= Chicago Fire Juniors =

The Chicago Fire Juniors are the youth club affiliate of the Chicago Fire professional soccer club with branches in Chicago, NW Indiana, West Michigan, Louisiana, Mississippi and Florida. Established in 2004 as the official youth soccer club of Major League Soccer's Chicago Fire, the Chicago Fire Juniors are the only professionally based youth soccer club in the United States. The technical director of the Juniors is Larry Sunderland, also the head coach of the Chicago Fire Premier PDL team.. For 2009, the Chicago Fire Juniors Boys teams are IL State Cup Champions at U15, U16 and U19. For 2019, The Chicago Fire U15 Juniors Boys teams won the YSSL National Soccer Title with an extraordinary 37–0 undefeated season. Led by team captains Francisco Ventro and Dylan Zadeh (both currently playing up in U17), the team will advance to the Global Championship in June 2020.

==Overview==
The Chicago Fire Juniors are part of the Chicago Fire Player Development Program and are an integral piece of the Player Development Pyramid. This "Pyramid" creates a progressive developmental structure providing players the opportunity to move from introductory play, competitive play and elite youth play into professional academy formats (Fire Academy U16, U18) and professional development programs (Super-20, PDL) – finally, onto the Fire MLS team. The Chicago Fire Juniors, in association with the Chicago Red Eleven of the women's W-League, replicate the Player Development Pyramid for females by providing young ladies the opportunity to play at the highest levels presently available in the United States.

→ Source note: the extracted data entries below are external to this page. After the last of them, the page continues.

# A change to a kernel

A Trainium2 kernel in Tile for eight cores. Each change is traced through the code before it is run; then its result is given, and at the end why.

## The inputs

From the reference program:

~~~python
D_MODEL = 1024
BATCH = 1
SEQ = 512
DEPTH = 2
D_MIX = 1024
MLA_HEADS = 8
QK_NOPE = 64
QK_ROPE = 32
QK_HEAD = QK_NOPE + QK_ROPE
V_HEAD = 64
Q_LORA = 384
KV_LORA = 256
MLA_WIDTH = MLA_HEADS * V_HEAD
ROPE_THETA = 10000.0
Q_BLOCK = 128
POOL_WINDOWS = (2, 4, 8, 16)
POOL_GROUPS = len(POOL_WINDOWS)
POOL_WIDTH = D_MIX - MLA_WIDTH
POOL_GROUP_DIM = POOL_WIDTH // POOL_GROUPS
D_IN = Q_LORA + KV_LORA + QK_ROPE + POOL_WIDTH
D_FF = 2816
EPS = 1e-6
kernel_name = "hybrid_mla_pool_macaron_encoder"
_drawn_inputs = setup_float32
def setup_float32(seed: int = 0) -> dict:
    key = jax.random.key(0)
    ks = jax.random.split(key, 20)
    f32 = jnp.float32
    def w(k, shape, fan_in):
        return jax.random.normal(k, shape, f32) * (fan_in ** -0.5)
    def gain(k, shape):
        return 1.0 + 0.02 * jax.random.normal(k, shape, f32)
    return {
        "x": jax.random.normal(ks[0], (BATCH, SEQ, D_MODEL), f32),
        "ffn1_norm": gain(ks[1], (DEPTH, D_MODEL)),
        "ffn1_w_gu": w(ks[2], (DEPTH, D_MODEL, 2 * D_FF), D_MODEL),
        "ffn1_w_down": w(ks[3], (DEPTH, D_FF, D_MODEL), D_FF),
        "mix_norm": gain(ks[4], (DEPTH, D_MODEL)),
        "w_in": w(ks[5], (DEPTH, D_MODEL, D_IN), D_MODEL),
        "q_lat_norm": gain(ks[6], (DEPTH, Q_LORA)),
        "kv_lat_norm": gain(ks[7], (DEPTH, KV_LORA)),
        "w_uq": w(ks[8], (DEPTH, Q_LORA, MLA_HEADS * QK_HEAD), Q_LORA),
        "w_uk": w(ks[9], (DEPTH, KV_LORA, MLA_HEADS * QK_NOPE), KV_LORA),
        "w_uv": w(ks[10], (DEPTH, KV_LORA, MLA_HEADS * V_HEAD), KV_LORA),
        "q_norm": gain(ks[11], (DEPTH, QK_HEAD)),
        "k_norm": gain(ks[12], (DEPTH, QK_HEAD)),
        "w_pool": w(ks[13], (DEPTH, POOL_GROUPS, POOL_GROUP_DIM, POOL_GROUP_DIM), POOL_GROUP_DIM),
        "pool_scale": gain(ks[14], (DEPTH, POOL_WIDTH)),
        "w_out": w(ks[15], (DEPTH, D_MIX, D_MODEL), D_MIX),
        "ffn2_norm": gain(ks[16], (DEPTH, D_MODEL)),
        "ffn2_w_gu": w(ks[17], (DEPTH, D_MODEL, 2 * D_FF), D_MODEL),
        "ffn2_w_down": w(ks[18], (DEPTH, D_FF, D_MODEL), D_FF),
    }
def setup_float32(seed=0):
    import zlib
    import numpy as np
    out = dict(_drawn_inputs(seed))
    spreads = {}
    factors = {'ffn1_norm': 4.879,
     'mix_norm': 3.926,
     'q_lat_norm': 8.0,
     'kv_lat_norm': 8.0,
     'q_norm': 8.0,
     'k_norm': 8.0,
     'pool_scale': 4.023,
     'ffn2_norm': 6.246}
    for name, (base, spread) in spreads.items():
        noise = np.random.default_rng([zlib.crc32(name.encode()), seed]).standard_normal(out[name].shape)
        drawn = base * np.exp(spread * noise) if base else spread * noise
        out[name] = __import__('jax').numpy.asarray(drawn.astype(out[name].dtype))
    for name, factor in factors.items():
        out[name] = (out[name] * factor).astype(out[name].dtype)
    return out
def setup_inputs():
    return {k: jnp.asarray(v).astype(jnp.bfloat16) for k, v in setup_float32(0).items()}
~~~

The Chicago Fire Juniors have demonstrated results in the top state leagues, regional leagues and national leagues (NISL Premiership, MRL, US Club, Super Y, USYS National League, USSF Academy), as well as overseas. The players are recognized on Olympic Developmental Program, Regional and National Teams. The teams participate in tournaments including the Dallas Cup, Disney Soccer Showcase, Orange Classic, Raleigh Invite and Final Four Showcases. Many Chicago Fire Juniors alumni graduate to college soccer.

==History==
Established in 2004, the Juniors formed by the combination of two existing youth clubs in Wheaton to form their initial Chicago youth soccer flagship as a program of the Wheaton Illinois Park District.

==Controversy==
On December 30, 2011, after numerous attempts to resolve issues, Chicago Fire has terminated its affiliation with and sued the Chicago Fire Juniors "claiming it failed to pay more than $35,000 for use of team trademarks, violating a licensing agreement." Chicago Fire subsequently sent a cease and desist letter to Chicago Fire Juniors demanding it stop unauthorized use of Fire trademarks. According to the suit "the youth league didn’t amend its bylaws to specify that at least one board position be a designee of the Fire, and didn’t develop a plan to coordinate functions, operations and ownership as required in the agreement."